Returning to the ad blocking battlefield, one interesting development has been the rise in the number of publishers blocking ad blocker users. Carthy couches this as “an extremely short-sighted hysterical reaction”. But it’s also a reaction that risks making Shine less attractive to smartphone users. Because if people switch on Shine via their carrier and find they can’t read their favorite news site, well they may feel moved to switch it off again…
“These [ad blocker blocking] properties have not embraced the fact that their monetization best practices are outdated,” argues Carthy. “We are now between two chapters and they need to understand it. One has ended and a new one is beginning, and it’s where monetization will not outweigh consumer benefit.”
“Any time that ad tech or publishers would like to sit down with Shine and discuss the future, what is in the benefit of consumers, we’d be happy to do that,” he adds.
Another development that might threaten Shine’s ability to deliver network-level ad blocking from a technical standpoint is of course growing use of encryption, which would block its ability to do DPI to identify ads.
Add to that, there are questions about whether net neutrality rules might not rule out ISPs deploying ad blocking — albeit Three clearly thinks Europe’s recently formed net neutrality rules aren’t a blocker to offering an opt-in ad blocking service to its users.
Despite all these challenges, Carthy says Shine has been approached by a number of media and adtech companies wanting to have discussions about its technology (but he won’t name any names). “The nature of the discussions was… what is really motivating Shine. And what we have clarified is that number one we are not against advertising, that we are against abusive advertising. And secondly that we will not look the other way — meaning there is no way to pay us off to look the other way.
“Those were the key items of the conversations and that’s been communicated very clearly and also embraced on the other side very clearly. They understand where we’re coming from. They believe we certainly don’t make their life easier but they understand that we do stand behind what we’re saying.”
So what might acceptable advertising look like to Shine in the future? Does Carthy have a rough idea of this point? After all, if he’s telling publishers they need to wake up and smell the coffee and evolve their business models it might be helpful to have some practical examples of an alternative monetization strategy for their content for him to point to.
“Not yet,” he says responding to this. “But we are more than happy to have those conversations and if we believe that there are parties that are serious and we can come to an agreement that doesn’t put consumers at harm then maybe we can figure something out.”

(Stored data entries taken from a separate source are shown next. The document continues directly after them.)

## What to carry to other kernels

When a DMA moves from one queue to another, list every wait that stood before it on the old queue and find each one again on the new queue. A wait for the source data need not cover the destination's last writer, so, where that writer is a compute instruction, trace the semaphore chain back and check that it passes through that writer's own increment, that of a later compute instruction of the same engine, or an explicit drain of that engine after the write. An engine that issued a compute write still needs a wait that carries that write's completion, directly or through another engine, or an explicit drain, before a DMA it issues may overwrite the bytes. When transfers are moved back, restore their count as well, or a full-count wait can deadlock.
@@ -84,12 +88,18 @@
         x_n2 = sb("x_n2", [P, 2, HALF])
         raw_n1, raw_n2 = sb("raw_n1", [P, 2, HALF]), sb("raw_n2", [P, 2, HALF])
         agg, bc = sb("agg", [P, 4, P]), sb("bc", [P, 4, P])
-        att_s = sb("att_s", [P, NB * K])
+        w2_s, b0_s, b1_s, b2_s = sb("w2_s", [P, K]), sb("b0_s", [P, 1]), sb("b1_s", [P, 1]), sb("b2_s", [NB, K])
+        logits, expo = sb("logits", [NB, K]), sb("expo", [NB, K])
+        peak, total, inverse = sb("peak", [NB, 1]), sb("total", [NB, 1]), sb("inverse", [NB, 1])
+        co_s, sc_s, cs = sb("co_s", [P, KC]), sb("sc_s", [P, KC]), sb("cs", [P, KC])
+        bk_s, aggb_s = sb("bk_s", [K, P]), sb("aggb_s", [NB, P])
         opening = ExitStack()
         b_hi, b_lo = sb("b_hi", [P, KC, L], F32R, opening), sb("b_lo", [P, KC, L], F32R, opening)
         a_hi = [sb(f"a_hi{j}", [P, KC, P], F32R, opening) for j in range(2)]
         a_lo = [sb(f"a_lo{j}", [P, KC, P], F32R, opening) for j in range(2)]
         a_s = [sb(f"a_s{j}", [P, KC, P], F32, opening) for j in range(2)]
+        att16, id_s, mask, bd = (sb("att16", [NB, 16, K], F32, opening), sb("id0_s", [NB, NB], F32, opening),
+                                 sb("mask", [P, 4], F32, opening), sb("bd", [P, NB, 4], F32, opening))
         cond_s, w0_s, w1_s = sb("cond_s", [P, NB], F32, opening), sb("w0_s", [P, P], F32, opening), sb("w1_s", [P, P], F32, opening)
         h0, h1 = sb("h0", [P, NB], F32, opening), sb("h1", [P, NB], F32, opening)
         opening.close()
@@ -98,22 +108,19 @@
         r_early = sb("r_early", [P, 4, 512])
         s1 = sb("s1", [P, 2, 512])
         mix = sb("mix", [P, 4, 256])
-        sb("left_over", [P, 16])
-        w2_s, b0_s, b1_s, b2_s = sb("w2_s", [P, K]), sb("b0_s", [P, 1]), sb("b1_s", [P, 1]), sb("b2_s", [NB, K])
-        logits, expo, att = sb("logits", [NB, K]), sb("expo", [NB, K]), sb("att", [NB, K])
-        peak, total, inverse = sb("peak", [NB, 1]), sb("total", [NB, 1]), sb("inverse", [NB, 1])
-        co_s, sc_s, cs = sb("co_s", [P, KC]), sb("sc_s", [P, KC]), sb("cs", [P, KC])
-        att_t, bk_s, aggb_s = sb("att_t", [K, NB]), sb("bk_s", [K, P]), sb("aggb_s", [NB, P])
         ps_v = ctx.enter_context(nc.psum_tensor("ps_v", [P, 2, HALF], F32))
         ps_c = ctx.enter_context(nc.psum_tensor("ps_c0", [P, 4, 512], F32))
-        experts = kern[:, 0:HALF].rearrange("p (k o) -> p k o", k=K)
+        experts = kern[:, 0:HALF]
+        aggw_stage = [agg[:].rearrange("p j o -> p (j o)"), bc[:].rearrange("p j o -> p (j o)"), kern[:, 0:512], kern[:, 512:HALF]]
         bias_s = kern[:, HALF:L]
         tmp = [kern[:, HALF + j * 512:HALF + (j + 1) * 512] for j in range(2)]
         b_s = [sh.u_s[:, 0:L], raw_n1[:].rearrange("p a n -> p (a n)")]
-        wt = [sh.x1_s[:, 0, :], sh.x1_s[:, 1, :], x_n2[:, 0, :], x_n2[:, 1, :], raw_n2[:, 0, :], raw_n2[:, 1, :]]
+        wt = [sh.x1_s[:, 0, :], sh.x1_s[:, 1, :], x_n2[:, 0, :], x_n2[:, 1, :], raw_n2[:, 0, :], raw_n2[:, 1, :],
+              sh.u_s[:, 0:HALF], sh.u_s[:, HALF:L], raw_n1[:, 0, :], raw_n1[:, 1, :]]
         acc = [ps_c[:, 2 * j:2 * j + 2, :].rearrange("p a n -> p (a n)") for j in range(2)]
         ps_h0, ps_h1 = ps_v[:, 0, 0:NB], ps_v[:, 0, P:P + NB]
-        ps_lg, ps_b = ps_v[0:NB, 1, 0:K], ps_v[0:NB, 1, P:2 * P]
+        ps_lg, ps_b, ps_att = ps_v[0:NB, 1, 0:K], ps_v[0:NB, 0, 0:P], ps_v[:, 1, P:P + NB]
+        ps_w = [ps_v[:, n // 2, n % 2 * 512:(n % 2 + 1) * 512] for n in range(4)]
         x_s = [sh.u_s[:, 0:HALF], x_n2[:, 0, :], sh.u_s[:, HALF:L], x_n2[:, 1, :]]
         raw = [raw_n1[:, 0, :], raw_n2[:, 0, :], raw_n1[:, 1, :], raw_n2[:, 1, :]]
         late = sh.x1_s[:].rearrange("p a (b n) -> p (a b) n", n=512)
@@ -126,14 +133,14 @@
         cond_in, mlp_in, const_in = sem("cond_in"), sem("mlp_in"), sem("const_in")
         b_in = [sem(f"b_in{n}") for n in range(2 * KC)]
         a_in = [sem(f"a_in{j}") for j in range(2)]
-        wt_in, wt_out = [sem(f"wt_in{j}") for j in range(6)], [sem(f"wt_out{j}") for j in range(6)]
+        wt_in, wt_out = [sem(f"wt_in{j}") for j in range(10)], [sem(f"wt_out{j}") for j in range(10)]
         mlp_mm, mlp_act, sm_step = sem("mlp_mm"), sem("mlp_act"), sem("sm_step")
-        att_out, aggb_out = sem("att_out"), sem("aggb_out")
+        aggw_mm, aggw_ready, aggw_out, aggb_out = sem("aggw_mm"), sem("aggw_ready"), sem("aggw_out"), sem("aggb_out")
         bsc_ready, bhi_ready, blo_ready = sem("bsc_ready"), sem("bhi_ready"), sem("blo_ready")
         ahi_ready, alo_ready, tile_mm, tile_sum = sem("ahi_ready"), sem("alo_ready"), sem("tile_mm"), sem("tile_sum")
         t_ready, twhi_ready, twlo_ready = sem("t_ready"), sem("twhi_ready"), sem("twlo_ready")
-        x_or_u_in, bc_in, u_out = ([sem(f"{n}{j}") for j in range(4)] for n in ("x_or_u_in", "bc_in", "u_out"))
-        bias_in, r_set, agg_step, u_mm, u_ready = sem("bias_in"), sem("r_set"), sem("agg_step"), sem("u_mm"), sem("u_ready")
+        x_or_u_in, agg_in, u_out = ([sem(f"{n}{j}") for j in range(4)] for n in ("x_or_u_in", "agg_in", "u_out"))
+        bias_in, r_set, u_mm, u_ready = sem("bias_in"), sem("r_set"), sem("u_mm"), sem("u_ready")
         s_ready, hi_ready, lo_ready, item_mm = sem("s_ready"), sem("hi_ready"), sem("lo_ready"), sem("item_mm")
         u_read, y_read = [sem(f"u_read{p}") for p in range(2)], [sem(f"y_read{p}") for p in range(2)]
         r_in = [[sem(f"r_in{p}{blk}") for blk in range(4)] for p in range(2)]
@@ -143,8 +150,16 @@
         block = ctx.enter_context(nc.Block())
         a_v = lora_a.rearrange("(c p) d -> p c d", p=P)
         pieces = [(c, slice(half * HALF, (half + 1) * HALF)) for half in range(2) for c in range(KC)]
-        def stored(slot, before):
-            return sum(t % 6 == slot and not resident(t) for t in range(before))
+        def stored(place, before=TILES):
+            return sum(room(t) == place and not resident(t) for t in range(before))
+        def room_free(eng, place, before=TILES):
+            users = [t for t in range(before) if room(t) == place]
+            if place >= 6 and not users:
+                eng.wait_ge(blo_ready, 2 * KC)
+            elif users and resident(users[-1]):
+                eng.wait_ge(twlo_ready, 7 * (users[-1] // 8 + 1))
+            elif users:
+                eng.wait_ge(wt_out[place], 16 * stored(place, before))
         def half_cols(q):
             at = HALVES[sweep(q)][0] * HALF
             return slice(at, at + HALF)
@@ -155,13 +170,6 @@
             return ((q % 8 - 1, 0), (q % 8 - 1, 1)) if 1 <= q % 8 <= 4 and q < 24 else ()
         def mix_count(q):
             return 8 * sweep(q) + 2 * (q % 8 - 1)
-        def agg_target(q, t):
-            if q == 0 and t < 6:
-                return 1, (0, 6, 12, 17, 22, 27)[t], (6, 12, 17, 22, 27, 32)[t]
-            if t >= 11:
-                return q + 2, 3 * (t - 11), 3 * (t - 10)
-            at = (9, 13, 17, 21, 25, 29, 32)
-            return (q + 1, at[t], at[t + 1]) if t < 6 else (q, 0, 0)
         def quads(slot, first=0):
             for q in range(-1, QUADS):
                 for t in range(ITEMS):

But of course Shine needs to build its network first — to become big and threatening enough to force ad tech firms to change their ways. And it’s still a long way away from reaching those target hundreds of millions of users. It’s won a battle here, snagging its first European carriers. But the ad blocking wars are just getting started on mobile. And it’s by no means clear how the various moves and counter moves will play out.
“At the moment we are focused solely on bringing the right ad block to consumers and protecting them from digital abuse,” adds Carthy, eyes very clearly on growing its own network prize.